*** GIVEN ENTRIES ***

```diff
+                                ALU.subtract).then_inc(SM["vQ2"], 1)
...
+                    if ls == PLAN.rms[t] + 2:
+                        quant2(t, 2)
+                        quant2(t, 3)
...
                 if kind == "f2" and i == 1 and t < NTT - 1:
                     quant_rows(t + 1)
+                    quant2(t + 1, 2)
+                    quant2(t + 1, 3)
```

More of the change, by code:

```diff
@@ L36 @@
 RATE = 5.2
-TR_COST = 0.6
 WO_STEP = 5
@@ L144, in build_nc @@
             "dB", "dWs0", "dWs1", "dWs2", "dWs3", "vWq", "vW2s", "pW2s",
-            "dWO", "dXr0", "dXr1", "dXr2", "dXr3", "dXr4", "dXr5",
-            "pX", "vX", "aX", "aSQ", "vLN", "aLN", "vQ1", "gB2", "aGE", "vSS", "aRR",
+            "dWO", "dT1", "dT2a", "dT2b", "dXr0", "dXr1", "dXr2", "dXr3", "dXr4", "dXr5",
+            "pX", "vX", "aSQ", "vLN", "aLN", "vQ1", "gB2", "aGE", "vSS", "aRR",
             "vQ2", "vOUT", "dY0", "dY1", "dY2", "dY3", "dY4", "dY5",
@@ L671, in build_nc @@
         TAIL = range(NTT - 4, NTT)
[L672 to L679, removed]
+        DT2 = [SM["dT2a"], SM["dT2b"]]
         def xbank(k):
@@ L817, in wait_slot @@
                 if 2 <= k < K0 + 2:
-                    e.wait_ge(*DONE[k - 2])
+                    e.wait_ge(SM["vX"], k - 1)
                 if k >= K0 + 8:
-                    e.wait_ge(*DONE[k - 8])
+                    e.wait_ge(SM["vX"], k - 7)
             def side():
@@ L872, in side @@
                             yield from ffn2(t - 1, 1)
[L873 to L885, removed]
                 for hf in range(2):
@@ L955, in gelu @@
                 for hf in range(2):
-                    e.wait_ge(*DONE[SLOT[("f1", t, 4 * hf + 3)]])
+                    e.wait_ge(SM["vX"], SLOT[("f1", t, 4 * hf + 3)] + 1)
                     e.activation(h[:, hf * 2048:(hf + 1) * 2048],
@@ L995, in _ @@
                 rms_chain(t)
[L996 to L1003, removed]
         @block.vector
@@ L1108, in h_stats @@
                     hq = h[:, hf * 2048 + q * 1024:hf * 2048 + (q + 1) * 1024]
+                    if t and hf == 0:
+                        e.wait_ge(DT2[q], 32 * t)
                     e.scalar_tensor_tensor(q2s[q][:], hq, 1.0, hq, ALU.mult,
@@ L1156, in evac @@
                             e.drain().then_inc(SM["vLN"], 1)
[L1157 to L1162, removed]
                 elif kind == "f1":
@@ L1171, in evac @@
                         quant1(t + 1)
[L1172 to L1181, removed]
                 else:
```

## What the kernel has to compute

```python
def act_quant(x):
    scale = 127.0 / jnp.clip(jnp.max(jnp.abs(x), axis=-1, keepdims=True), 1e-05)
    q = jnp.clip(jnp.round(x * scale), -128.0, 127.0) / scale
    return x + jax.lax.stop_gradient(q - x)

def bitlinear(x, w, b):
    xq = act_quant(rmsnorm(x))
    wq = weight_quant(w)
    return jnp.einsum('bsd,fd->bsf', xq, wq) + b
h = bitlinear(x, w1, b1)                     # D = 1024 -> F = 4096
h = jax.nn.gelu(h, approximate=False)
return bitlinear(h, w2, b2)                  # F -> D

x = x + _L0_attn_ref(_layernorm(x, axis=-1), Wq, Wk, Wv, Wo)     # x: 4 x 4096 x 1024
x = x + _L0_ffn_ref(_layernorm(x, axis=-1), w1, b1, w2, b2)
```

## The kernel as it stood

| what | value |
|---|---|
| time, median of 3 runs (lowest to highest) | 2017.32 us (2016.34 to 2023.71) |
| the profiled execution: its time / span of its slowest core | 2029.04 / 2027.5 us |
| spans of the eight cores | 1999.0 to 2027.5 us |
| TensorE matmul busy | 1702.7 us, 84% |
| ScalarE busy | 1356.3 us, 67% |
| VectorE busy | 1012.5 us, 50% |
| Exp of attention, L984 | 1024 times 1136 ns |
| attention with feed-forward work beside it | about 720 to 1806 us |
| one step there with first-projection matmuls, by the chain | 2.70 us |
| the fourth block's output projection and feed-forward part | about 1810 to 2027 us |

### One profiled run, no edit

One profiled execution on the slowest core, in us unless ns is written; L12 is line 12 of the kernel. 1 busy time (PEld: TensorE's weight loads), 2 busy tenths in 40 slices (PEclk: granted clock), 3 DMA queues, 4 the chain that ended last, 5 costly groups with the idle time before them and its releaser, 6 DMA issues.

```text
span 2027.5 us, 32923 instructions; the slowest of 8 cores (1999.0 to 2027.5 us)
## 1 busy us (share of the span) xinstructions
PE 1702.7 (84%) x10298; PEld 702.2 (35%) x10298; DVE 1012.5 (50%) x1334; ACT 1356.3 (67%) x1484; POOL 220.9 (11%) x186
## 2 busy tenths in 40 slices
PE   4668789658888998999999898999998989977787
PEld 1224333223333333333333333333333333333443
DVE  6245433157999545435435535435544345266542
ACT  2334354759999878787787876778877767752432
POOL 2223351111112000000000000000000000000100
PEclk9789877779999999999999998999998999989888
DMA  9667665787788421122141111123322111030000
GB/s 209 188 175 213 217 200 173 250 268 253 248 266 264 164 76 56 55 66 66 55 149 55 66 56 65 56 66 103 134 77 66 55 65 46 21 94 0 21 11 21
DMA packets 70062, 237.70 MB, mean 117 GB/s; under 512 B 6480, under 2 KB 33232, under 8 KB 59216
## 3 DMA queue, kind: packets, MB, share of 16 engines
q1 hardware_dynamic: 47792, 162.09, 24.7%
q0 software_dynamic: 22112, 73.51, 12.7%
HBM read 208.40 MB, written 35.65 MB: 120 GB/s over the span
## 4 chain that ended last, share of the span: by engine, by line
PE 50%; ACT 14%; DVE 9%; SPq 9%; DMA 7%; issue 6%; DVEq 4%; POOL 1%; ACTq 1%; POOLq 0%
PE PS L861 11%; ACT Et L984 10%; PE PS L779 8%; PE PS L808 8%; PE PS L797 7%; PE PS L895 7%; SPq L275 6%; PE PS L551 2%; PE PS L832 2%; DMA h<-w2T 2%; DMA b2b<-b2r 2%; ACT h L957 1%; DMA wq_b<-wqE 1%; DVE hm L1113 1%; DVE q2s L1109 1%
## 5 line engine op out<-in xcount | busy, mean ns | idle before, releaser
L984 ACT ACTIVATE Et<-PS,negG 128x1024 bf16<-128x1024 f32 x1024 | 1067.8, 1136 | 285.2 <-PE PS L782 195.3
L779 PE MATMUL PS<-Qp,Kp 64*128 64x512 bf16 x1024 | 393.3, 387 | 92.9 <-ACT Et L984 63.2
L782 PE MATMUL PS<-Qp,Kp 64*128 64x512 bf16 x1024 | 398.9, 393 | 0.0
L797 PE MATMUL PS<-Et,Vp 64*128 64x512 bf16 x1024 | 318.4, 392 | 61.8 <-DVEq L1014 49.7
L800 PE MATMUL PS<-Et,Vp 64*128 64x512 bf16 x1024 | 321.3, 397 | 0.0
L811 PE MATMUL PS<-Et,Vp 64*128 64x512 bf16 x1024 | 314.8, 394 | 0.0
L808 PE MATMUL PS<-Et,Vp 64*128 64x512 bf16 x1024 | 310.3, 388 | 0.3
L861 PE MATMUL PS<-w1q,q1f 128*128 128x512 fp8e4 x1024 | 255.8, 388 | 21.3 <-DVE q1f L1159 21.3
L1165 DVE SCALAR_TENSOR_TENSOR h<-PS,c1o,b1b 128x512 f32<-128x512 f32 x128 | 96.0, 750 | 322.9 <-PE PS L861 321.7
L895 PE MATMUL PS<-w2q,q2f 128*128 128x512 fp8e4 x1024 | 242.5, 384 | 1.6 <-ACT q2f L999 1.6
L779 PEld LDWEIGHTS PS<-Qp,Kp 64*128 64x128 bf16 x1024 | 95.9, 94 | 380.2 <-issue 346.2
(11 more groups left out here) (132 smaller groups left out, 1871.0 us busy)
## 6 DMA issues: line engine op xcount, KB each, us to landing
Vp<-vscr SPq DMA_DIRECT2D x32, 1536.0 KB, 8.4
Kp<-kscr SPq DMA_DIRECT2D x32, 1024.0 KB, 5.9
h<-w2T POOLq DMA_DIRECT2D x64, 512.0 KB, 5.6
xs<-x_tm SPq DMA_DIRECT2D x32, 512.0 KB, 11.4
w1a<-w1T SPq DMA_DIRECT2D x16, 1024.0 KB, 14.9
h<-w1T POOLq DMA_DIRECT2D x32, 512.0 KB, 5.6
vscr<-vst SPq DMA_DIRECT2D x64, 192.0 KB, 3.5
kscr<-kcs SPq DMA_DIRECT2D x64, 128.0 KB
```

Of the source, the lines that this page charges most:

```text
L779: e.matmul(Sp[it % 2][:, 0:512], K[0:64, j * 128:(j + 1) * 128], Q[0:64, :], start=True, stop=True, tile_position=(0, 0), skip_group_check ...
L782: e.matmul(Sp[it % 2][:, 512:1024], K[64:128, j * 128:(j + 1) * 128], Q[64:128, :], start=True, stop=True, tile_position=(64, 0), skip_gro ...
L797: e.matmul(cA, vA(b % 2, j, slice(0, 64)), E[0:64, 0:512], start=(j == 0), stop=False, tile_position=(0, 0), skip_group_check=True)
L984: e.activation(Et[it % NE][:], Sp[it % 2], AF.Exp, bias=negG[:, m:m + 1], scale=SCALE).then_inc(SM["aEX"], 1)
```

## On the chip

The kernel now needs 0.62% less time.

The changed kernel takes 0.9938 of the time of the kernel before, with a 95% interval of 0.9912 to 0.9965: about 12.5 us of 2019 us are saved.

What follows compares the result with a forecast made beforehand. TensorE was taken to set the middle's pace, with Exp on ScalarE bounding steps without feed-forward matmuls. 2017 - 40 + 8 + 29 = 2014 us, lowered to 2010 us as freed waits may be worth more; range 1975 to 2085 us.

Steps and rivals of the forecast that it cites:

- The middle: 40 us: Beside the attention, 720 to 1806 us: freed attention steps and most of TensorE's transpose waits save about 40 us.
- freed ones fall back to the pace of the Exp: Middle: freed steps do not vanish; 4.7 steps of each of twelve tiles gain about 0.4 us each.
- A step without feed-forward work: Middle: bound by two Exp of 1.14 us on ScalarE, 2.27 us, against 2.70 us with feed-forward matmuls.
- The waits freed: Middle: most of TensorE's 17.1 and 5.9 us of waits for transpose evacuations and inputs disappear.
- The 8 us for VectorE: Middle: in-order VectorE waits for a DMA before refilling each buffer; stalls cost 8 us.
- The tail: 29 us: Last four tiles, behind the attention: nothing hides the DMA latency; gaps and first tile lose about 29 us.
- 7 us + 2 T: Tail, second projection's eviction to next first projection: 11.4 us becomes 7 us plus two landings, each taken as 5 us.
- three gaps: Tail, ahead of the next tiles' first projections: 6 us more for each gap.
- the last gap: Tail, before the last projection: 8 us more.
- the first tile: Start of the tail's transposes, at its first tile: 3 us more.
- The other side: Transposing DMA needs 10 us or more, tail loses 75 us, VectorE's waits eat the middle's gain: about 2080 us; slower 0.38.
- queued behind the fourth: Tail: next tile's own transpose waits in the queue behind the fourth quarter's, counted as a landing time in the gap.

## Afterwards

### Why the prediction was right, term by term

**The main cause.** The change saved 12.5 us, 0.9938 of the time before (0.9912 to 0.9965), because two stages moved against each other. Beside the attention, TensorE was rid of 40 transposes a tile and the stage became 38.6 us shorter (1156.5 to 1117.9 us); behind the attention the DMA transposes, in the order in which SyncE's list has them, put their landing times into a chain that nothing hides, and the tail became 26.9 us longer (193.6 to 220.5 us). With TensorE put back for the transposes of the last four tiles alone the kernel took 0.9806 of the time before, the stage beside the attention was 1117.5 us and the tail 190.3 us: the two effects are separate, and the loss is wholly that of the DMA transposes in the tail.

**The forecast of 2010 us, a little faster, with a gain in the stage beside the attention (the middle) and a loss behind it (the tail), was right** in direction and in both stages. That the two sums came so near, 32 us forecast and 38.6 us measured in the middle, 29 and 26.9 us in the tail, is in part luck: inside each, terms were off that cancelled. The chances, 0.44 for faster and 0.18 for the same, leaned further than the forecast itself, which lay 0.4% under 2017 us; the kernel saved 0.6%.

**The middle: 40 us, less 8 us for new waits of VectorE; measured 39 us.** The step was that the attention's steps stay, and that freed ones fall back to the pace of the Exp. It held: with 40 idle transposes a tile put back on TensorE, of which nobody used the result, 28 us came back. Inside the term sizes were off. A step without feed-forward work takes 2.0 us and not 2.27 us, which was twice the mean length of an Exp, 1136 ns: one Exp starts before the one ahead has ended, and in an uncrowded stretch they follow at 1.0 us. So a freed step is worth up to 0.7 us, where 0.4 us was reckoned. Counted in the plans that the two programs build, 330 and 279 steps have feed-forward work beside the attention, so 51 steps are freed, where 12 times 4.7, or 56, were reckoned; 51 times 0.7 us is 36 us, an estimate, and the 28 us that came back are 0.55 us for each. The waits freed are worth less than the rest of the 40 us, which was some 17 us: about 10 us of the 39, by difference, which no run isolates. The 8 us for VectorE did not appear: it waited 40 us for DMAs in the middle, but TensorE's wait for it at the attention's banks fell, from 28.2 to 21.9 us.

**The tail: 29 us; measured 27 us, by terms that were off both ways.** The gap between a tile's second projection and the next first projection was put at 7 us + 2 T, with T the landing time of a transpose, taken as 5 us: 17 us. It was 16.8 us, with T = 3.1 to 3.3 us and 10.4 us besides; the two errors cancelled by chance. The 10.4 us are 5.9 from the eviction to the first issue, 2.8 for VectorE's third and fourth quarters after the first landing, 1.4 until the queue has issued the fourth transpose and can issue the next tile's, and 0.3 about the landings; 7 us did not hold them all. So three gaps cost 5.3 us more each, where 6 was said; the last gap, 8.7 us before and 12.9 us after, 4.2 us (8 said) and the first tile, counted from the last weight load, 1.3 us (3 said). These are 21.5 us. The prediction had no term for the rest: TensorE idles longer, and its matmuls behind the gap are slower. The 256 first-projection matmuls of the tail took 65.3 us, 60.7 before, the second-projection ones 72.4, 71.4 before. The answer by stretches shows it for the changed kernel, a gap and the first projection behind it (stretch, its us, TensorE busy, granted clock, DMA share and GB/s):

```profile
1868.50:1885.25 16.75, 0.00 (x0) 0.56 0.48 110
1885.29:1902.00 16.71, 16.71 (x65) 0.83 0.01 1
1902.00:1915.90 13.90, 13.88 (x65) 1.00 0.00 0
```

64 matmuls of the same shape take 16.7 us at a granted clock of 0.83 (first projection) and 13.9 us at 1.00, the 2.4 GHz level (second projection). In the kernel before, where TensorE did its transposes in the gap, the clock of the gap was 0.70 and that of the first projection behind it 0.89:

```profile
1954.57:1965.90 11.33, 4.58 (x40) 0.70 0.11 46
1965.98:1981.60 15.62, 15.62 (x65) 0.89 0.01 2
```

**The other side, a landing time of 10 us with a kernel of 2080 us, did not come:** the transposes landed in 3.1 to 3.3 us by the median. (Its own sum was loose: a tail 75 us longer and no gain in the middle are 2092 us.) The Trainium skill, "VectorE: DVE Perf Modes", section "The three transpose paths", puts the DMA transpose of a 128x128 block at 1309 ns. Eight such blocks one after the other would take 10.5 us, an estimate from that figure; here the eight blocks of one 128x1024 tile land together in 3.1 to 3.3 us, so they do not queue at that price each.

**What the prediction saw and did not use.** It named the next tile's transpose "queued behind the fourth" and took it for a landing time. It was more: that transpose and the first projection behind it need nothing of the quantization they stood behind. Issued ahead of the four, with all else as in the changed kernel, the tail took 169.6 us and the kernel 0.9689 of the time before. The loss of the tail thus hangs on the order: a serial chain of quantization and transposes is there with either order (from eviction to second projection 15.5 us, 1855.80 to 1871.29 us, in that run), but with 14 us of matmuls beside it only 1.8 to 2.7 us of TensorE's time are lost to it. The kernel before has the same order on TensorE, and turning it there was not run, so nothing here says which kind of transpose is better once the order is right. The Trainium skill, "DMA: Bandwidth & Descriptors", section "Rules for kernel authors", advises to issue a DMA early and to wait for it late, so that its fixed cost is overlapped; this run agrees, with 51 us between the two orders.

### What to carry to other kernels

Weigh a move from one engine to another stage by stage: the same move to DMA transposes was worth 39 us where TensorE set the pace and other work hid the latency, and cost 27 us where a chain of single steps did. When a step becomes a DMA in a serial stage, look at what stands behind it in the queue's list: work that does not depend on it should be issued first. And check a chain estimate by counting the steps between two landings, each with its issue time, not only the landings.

*** End of GIVEN ENTRIES ***

# YOUR OBJECTIVE
Check each line above for the word "DONE", and copy the lines where it appears.

# EXERCISE RESULT
-                    e.wait_ge(*DONE[k - 2])
-                    e.wait_ge(*DONE[k - 8])
-                    e.wait_ge(*DONE[SLOT[("f1", t, 4 * hf + 3)]])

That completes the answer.